The assessment of cardiovascular function according to only one mutation of CFTR (F508del) is a limitation to this study. In doing so, we do not eliminate compounding mutations for CFTR that may contribute to limited cardiovascular function in CF individuals; and with only two subjects with no F508del CFTR mutation, we are unable to definitively say that possessing the F508del allele deletion directly correlates to a more severe cardiovascular function deficit. What we aimed to do, rather, was to determine whether CFTR is directly playing a role in cardiovascular function in CF, so we chose a common and highly functional variant; of which, nearly 70% of CF patients have at least one deletion.[1] Furthermore, the assessment of the relationship between cardiovascular function and F508del allele deletion may be limited by the small sample size of the study groups and by the relatively healthy CF population studied (Table 1).

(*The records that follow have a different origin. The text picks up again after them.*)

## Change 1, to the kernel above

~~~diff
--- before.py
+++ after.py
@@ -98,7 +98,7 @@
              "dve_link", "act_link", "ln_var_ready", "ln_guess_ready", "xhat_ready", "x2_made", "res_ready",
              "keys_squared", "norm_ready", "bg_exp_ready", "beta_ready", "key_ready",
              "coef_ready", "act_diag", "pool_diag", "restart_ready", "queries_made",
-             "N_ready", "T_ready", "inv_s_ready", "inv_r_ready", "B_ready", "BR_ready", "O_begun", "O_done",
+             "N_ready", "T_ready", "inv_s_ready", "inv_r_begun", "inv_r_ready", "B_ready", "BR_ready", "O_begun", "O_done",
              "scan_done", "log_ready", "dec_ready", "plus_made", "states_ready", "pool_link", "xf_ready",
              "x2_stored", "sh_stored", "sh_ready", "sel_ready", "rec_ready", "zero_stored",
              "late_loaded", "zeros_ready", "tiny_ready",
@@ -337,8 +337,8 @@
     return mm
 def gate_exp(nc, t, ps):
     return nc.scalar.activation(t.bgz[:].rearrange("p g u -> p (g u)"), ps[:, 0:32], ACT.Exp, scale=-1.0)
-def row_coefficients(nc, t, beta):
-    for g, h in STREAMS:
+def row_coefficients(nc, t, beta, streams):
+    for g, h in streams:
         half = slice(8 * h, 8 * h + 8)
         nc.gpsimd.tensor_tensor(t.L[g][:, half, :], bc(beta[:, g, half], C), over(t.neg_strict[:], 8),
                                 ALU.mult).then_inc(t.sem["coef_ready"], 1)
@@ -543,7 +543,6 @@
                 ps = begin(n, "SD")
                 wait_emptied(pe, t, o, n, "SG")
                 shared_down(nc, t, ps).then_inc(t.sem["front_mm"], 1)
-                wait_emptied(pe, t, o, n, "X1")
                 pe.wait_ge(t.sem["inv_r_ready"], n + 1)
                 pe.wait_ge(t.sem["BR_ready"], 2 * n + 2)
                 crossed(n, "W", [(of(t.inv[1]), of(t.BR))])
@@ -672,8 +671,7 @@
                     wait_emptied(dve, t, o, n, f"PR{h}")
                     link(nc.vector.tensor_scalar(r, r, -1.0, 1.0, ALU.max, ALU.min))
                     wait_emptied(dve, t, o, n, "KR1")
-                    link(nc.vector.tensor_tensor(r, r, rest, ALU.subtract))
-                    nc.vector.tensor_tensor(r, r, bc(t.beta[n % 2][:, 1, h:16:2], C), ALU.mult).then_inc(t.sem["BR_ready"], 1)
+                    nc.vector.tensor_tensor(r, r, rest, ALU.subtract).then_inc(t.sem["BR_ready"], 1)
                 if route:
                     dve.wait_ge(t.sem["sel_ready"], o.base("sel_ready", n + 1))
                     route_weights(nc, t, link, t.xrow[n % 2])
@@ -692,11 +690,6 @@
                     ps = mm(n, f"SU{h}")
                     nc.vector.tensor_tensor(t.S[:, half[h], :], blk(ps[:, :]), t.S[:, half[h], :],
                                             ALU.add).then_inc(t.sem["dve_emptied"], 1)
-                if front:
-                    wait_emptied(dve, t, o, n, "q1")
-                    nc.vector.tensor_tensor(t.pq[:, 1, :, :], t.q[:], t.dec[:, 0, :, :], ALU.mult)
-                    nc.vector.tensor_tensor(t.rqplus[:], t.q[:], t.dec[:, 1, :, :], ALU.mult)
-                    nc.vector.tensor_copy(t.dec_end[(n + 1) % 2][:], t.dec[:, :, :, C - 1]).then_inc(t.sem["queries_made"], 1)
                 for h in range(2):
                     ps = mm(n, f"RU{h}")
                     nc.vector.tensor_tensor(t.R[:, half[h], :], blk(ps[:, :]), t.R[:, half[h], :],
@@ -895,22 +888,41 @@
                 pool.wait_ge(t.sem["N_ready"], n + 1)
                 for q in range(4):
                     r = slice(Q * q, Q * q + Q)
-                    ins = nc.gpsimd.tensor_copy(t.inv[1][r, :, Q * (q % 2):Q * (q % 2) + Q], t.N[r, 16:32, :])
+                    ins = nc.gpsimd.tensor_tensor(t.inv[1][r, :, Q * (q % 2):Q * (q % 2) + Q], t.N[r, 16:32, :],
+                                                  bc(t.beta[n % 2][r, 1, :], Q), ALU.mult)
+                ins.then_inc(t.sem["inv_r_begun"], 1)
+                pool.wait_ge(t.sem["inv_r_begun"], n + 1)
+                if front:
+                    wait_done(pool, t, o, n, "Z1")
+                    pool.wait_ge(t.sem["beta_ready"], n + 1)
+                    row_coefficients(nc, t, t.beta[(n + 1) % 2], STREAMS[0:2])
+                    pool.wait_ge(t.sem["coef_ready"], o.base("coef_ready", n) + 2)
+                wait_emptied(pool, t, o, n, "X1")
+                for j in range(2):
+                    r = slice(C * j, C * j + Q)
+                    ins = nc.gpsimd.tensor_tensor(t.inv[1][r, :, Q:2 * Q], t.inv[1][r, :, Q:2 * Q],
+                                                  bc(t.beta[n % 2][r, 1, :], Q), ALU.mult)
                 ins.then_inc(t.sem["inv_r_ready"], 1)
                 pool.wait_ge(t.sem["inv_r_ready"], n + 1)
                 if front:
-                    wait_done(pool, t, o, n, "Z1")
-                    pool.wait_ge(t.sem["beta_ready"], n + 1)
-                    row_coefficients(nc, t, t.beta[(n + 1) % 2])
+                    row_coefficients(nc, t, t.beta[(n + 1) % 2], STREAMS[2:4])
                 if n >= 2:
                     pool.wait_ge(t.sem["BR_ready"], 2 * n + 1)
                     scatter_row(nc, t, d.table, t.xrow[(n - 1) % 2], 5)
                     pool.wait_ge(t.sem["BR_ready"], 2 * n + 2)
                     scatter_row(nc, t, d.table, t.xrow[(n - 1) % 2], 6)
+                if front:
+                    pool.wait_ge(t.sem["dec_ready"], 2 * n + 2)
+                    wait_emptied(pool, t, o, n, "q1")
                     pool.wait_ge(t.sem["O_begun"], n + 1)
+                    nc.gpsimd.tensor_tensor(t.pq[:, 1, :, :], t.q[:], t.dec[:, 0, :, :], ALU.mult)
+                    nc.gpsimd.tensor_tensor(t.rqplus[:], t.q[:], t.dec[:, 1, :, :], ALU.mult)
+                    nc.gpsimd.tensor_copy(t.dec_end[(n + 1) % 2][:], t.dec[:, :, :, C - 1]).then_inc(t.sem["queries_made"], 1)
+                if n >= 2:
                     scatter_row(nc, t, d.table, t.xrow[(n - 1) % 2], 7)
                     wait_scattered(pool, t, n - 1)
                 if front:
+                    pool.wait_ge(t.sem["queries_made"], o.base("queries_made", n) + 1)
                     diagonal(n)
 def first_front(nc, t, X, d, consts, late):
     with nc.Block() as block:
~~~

In this study, venous antecubital blood draws were used for catecholamine measures as opposed to arterial blood draws because venous catheter placement is safer. Although previous work has demonstrated a relationship between venous and arterial catecholamines, venous levels may misrepresent arterial catecholamine values.[35] In addition to being a circulating hormone in peripheral tissues, NE has also been documented as a strong neurotransmitter. It has been demonstrated to have a net increase in concentration in venous blood because NE removal into surrounding tissues is often less than the overflow from sympathetic nerve synapses.[24] Patients with hypertension and congestive heart failure have been documented to have excessive NE spillover from cardiac and renal tissues, possibly leading to elevated levels of plasma NE.[24,36,37] Therefore, it is possible that our venous NE levels represent a more general pool of catecholamines, culminating from different sources, rather than simply those that are binding to adrenergic receptors.

Conclusions

Collectively, our findings suggest that the reduced cardiovascular response to albuterol demonstrated in CF patients is not solely due to tachyphylaxis or reduced systemic drug delivery due to lung disease. Rather, we demonstrate that there may be inherent resting cardiovascular differences in CF patients according to CFTR F508del genotype and as a result of CFTR dysfunction.